Cook attended Columbia University and subsequently New York University, from which he received his M.D. in 1890. In 1889 he married Libby Forbes, who died in childbirth in 1890. On his 37th birthday he married Marie Fidele Hunt; they had one daughter, Helene. In 1923 they were divorced.
Early expeditions
Cook was the surgeon on Robert Peary's 1891-92 Arctic expedition, and on the Belgian Antarctic Expedition of 1897-99 led by Adrien de Gerlache. He contributed greatly to saving the lives of the crew when their ship (the Belgica) was ice-bound during the winter. A fellow crew-member was Norwegian explorer Roald Amundsen, with whom he established a friendship and life-long relationship of mutual respect. In 1898, during this expedition, Cook visited Tierra del Fuego, where he met Thomas Bridges shortly before his death. As a result of that meeting, Cook brought back the manuscript of Bridges' Yamana dictionary, and several years later acquiesced in the attempted publication of the dictionary as his own work.

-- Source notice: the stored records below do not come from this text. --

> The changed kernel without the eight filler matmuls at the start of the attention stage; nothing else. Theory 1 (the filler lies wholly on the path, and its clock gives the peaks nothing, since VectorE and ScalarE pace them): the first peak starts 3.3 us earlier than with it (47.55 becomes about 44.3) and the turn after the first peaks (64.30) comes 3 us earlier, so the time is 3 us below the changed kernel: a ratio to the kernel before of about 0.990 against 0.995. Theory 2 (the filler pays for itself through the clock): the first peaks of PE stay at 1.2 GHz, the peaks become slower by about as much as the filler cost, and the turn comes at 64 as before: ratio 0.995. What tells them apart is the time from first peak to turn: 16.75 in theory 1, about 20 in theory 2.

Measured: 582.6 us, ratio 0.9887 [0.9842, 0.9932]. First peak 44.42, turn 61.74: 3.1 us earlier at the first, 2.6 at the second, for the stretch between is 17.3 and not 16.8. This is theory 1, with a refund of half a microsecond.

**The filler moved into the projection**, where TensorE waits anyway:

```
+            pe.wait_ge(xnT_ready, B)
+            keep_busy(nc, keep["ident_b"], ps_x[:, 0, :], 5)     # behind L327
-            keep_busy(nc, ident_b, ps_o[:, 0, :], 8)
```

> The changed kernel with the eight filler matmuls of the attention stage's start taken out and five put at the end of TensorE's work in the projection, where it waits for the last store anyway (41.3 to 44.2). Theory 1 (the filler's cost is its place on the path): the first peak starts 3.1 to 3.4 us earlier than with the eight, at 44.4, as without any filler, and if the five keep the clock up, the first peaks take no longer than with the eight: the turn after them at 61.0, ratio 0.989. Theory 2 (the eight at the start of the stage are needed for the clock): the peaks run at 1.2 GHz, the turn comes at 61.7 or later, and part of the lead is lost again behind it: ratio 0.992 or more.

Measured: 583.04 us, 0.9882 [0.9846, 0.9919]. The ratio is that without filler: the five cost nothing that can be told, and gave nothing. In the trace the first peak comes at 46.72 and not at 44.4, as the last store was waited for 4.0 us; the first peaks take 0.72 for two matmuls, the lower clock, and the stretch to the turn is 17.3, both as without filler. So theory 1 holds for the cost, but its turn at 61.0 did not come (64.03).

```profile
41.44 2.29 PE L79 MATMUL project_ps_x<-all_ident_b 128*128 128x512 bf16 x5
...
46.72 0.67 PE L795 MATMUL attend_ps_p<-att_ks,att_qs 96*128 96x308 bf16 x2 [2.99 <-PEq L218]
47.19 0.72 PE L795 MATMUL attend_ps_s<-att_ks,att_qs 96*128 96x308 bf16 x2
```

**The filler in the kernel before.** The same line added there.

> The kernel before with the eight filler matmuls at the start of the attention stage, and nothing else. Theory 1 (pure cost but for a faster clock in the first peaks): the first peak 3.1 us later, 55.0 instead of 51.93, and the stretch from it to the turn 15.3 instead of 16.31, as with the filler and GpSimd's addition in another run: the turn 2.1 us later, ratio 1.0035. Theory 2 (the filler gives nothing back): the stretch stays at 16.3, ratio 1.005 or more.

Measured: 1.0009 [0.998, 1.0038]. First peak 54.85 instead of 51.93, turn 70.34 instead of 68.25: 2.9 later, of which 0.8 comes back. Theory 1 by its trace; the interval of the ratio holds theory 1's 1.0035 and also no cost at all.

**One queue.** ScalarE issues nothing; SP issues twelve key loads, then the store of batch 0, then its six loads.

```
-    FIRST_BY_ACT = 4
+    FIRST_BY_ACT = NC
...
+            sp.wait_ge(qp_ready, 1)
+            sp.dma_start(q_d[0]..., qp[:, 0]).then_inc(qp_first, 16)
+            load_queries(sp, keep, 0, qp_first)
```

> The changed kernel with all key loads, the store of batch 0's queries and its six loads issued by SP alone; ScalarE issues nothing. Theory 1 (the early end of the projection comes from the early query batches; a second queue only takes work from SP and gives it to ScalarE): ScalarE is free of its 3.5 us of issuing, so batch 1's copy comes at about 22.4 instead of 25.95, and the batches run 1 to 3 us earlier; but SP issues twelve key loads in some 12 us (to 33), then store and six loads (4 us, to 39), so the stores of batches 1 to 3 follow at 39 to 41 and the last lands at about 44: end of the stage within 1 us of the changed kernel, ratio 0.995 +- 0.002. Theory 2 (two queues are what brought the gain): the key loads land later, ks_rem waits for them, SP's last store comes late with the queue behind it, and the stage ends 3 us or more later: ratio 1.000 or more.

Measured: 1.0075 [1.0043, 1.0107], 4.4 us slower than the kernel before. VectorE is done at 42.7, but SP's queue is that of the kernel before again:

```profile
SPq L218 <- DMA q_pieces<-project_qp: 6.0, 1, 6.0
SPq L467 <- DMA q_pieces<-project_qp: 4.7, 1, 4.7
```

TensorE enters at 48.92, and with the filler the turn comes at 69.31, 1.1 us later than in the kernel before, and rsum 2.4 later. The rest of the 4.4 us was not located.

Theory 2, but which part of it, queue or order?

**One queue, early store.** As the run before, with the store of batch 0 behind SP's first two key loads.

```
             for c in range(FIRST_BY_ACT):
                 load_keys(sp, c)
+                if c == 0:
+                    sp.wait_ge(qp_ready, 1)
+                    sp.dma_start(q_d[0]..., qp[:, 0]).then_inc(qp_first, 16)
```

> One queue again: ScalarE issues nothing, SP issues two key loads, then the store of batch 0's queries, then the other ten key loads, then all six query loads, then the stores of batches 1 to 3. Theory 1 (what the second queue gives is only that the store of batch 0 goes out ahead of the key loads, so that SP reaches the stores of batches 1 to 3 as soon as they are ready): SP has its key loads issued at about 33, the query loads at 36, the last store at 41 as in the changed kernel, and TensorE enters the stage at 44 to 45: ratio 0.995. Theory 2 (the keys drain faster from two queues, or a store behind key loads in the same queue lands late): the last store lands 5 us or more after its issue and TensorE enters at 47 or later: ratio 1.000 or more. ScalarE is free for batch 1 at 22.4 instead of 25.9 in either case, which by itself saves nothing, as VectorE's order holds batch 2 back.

In 1903 Cook led an expedition to Mount McKinley, which resulted in his circumnavigation of the Denali range. He would subsequently make a second expedition in 1906, and claim to have made the first ascent of that mountain (this claim is discussed at length below).
The Arctic Club and The Explorers Club
Dr. Cook was a founding member of two New York-based clubs: the Arctic Club (1894-1913) and The Explorers Club (1904-present). In 1907-1908 Cook served as the second President of The Explorers Club.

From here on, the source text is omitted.